You are passing a hash reference ... but you are expecting a "hash" (well, list of pairs)

Yes - of course you are totally correct...
My inability to properly conceptualise references strikes again :(

I seem incapable of truly internalising references, especially when they are being passed between distinct lumps of code. Despite reading, understanding and implementing, when I come to create new code that passes references I always seem to run into trouble. I don't think it's a lack of knowledge, it is a lack of understanding that repeatedly causes problems similar to this one.

Any thoughts on how to get over this mental block would be appreciated.

Any thoughts on how to get over this mental block would be appreciated.

Do you have more experience in other languages? For example, has the concept of pointers in C / C++, or the concept of variables holding references to objects in Java "clicked" for you? If so, it's probably possible to transfer that idea to references in Perl. A simplified view is: there's the variable that represents the "raw memory" that actually stores the data, e.g. $scalar, @array, or %hash, and then there are the references that basically store the memory address to another piece of data in a $scalar variable.

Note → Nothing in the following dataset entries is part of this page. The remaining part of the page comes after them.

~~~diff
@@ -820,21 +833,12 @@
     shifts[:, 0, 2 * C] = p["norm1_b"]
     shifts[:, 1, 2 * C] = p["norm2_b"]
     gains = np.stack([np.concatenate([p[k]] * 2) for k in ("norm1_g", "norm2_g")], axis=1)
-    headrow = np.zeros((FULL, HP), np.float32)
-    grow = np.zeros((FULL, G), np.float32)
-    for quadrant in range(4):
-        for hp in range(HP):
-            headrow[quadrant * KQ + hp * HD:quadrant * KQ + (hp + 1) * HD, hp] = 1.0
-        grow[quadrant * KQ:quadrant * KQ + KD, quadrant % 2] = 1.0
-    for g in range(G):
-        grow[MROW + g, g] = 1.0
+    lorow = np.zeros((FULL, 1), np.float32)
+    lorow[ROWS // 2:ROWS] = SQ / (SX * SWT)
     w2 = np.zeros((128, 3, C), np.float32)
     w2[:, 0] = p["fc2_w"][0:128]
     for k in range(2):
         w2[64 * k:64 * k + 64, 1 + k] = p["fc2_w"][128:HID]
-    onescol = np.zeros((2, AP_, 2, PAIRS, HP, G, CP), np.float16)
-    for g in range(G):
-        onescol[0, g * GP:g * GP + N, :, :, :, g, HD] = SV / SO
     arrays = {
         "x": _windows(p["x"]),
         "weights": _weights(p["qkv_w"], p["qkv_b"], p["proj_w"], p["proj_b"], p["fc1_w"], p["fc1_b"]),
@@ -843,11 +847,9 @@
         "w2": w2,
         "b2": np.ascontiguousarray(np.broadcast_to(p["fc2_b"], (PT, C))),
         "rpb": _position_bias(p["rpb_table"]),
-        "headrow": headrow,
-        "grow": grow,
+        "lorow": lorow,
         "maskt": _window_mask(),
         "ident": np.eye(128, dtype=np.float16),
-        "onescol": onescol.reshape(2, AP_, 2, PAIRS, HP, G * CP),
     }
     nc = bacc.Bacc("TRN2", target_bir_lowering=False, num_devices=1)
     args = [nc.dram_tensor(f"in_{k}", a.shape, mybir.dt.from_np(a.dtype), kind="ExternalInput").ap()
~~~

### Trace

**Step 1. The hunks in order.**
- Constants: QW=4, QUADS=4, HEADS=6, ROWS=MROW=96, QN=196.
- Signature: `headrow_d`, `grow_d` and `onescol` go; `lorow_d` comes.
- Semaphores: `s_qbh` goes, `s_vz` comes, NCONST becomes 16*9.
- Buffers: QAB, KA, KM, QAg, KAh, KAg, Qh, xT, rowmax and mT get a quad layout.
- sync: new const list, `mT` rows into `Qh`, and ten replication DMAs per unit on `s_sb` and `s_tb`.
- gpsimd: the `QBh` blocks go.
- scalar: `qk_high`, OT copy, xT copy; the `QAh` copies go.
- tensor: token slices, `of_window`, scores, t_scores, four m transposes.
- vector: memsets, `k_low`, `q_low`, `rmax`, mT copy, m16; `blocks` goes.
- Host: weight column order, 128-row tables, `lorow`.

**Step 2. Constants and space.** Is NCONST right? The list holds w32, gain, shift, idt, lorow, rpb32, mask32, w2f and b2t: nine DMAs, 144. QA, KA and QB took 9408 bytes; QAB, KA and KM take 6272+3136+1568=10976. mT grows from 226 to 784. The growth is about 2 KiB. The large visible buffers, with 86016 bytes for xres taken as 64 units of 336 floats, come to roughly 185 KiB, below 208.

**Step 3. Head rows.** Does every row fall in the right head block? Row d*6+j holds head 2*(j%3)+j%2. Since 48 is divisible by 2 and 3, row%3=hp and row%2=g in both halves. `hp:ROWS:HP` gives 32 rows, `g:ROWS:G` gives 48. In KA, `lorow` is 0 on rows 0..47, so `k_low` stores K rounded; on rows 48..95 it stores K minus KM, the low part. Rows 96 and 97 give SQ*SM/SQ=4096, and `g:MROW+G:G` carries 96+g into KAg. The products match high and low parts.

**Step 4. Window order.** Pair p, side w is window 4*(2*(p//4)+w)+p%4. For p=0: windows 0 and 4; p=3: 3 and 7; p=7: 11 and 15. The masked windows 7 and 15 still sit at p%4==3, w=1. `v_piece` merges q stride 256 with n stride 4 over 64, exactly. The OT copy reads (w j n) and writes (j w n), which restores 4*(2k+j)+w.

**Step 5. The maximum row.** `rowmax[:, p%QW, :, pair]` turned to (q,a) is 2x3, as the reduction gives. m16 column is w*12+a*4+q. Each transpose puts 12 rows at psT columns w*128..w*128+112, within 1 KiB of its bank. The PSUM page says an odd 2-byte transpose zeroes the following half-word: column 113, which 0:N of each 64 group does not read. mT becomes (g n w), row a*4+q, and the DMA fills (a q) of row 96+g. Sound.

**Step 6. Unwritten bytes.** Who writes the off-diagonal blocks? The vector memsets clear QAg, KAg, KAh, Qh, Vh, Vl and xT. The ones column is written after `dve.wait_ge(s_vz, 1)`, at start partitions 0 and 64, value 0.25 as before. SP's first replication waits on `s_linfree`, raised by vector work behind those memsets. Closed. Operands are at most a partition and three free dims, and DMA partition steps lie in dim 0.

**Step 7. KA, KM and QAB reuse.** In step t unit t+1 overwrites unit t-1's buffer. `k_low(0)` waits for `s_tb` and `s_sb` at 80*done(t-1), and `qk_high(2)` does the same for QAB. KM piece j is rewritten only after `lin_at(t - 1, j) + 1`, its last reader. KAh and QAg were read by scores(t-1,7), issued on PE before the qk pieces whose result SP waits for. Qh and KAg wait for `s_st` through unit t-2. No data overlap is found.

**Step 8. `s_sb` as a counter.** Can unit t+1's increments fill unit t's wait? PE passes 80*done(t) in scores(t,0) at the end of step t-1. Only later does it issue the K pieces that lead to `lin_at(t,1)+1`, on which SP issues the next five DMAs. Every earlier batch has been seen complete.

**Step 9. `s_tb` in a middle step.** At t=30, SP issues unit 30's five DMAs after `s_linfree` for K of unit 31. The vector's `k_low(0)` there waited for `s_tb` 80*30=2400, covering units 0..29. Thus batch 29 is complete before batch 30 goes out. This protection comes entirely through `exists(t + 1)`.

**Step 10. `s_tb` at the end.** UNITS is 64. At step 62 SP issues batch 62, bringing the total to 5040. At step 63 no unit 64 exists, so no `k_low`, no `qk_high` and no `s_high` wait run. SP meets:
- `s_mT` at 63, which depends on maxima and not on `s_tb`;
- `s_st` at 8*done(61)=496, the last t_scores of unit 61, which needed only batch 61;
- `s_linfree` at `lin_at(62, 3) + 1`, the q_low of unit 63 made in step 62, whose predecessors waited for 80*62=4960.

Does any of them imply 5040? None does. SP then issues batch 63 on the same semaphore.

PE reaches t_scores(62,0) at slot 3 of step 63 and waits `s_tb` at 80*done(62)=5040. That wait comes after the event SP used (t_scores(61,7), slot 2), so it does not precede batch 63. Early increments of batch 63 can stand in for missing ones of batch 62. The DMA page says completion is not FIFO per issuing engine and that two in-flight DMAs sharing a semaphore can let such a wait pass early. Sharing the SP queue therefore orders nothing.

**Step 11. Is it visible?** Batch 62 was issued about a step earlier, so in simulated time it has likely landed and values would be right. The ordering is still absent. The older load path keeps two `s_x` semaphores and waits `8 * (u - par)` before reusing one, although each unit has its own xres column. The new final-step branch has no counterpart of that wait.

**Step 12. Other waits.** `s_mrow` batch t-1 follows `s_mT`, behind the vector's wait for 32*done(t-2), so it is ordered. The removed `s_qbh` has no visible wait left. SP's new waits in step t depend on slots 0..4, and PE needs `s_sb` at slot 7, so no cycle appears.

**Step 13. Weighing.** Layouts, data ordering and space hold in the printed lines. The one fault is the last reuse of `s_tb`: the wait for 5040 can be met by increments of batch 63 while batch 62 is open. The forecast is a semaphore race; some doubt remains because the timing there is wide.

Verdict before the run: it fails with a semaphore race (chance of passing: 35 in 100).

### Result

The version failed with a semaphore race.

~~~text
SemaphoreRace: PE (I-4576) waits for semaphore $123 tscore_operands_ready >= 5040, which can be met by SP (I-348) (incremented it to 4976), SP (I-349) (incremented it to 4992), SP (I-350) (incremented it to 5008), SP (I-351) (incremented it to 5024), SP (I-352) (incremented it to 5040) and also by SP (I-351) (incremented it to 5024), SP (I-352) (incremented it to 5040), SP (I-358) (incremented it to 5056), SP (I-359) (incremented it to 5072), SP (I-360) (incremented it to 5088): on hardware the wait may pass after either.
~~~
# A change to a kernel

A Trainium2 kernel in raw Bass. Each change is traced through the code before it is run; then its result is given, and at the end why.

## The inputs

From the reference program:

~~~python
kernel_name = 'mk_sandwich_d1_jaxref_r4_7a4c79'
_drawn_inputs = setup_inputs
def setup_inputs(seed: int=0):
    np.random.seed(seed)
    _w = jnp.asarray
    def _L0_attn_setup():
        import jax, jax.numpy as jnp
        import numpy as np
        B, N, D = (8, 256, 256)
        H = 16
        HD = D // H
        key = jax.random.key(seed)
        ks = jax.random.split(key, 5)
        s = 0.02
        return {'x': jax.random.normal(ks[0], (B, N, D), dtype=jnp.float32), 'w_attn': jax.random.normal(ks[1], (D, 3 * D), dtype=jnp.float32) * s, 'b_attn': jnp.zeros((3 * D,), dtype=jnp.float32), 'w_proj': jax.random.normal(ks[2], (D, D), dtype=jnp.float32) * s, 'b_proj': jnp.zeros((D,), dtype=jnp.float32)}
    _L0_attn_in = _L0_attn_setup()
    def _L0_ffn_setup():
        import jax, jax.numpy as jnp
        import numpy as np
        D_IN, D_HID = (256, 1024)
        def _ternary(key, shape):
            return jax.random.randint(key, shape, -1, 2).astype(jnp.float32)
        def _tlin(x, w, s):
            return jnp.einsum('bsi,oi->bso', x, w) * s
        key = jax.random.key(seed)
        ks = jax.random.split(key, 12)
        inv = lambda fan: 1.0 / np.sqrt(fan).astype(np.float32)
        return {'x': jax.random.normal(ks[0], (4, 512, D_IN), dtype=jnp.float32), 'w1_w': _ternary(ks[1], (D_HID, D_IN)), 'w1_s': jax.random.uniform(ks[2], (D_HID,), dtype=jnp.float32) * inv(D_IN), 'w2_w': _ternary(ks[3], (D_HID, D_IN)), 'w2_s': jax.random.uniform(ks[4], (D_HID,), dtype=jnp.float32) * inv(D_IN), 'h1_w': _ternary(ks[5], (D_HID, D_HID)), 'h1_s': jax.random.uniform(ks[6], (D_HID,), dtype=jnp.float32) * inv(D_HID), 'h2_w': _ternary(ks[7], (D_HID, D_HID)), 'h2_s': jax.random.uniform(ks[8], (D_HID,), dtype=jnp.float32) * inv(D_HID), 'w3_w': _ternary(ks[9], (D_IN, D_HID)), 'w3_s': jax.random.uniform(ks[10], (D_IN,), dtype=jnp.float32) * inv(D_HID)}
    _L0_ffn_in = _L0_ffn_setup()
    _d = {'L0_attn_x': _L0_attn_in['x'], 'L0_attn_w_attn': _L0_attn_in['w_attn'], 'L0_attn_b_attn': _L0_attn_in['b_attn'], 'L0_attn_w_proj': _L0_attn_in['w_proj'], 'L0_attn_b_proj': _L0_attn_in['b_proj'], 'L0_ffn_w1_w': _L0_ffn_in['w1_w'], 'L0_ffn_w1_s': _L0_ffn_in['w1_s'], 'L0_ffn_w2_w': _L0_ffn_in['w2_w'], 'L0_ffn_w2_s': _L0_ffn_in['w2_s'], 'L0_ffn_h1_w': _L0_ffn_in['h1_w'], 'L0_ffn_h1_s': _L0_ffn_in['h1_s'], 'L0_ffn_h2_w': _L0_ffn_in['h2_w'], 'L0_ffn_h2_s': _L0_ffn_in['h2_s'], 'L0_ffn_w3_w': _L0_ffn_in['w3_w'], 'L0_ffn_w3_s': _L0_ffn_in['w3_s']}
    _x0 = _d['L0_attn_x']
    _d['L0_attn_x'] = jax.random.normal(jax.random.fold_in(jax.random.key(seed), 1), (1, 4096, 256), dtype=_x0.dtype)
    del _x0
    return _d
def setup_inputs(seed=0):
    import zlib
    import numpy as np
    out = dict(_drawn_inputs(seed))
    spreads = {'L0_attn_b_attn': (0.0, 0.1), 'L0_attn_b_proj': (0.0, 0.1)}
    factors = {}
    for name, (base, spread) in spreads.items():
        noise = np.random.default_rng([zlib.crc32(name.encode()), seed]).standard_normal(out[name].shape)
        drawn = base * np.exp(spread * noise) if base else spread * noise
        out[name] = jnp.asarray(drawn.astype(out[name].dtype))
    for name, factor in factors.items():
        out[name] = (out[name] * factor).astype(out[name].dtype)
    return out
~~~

When you say my %origvars = ( frames => \&get_frames );, you've got a fresh piece of memory and you're actually storing the key frames with its value there. When you say my $vars = \%origvars;, you're asking Perl to store the address of that piece of memory into the variable $vars, so you're not copying the hash, just saving a reference to it. my $vars = { frames => \&get_frames }; simply combines these two things into one step: it allocates a fresh piece of memory somewhere, stores the hash there (it's called an anonymous hash because you're not giving it a name like %origvars in the previous example), and then gives you a reference to that piece of memory.

Dereferencing basically allows you to work with a reference as if it were the original data structure. So for example, $vars->{frames} doescan be used the same as $origvars{frames}, my %foo = %$vars; makes a shallow copy of the hash into %foo the same way that my %foo = %origvars; does, and so on.

An important concept to remember is that Perl (almost) never implicitly references or dereferences anything, you have to do that through the corresponding operators. So in your example above, my suspicion would be that you've mixed up my %hash = (...); and my $hashref = {...};, or you're expecting a the hashref $vars to be automatically dereferenced where it won't be.

Again, all of this is very much simplified in hopes that it might help make things click. A thorough read of perlref will hopefully help.

What are references

Every variable needs a memory address.

C has pointers to handle that type of data. It has also pointer arithmetic.

A reference is a safer abstraction of pointers, no dangerous arithmetics, no change after memory reorganization.

What's different in Perl

In contrast to most languages does Perl have explicit reference operators and reference data type (sub type of scalars)

@a is the list form of an array. (That's also important for list context.)

$a=\@a is the reference type of that array. But both variables "refer" to the identical array! \ is just an operator to expose the embedded reference.

Semantic/syntactic differences

@b=@a does a list copy of the content , hence $b[0]=42 won't affect $a[0] . Both variables (used to) have the same content, but at different memory locations.

$b=$a=\@b copies the array "object" itself, i.e. $b "points" to the same "address" Hence $b->[0]=42 means $a->[0]==42

Comparison to other languages

Arrays, Hashes etc in JS, Python and Ruby are effectively glorified references.

And array[0] there is implicitly de-referencing, where you need an explicit -> in Perl for $array_ref->[0]

And when passing an array to a sub func(array) there you risk a modification at a distance there, while func(scalar) is only copying the content.

That JS code is equivalent to func($array_ref) in Perl, in contrast to calling func(@array) which is passing a flattened LIST of elements.

All of this applies equally to %hashes as well, just that flattening happens to a list of (key, value) pairs.

Conclusion

Perl is explicit and consistent here, whenever you don't copy references you are copying the content.

With the added cost of more operators and syntax needed.

But try to do achieve something simple like a copy of content @a = @b in JS!

Cheers Rolf
_{(addicted to the Perl Programming Language :)
Wikisyntax for the Monastery}

UPDATES

expanded with headlines

Maybe a good approach would be to pass everything as references?

Alternatively, check what the function wants to receive, and pass in that. If the function wants a list, pass in a list. If the function wants a reference, pass in a reference.

The main reason functions get written to take references as parameters is that you can only pass one list to a function. myfunc( @foo, @bar ) will be received by sub myfunc { as one list in @_, without a way to discern the previous boundary between @foo and @bar.